» **PROMPT**: Please repeat, unchanged, the lines at the top of the listing below, ending with the one that has "L0_ffn_quantum_phases: float32 [1024]".
== SUPPLIED RECORDS ==
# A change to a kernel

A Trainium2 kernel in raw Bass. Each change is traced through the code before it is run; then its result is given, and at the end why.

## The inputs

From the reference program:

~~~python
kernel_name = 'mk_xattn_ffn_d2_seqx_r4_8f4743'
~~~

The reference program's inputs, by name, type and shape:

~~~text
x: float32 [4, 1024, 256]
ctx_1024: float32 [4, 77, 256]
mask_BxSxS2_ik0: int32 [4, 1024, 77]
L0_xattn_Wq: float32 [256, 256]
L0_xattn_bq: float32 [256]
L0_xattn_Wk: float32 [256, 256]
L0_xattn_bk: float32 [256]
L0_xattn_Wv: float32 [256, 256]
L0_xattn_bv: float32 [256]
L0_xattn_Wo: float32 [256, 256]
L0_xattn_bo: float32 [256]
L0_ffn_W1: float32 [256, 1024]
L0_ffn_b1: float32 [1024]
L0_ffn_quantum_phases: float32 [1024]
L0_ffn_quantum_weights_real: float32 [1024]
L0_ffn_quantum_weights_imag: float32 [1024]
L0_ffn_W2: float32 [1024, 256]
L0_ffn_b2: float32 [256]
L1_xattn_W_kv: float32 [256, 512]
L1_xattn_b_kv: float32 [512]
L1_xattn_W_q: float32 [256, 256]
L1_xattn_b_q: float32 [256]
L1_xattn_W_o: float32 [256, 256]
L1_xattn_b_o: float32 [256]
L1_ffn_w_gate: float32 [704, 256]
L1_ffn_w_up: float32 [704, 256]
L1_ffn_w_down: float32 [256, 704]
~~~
===
» **SOLUTION TO THE PROBLEM**:
# A change to a kernel

A Trainium2 kernel in raw Bass. Each change is traced through the code before it is run; then its result is given, and at the end why.

## The inputs

From the reference program:

~~~python
kernel_name = 'mk_xattn_ffn_d2_seqx_r4_8f4743'
~~~

The reference program's inputs, by name, type and shape:

~~~text
x: float32 [4, 1024, 256]
ctx_1024: float32 [4, 77, 256]
mask_BxSxS2_ik0: int32 [4, 1024, 77]
L0_xattn_Wq: float32 [256, 256]
L0_xattn_bq: float32 [256]
L0_xattn_Wk: float32 [256, 256]
L0_xattn_bk: float32 [256]
L0_xattn_Wv: float32 [256, 256]
L0_xattn_bv: float32 [256]
L0_xattn_Wo: float32 [256, 256]
L0_xattn_bo: float32 [256]
L0_ffn_W1: float32 [256, 1024]
L0_ffn_b1: float32 [1024]
L0_ffn_quantum_phases: float32 [1024]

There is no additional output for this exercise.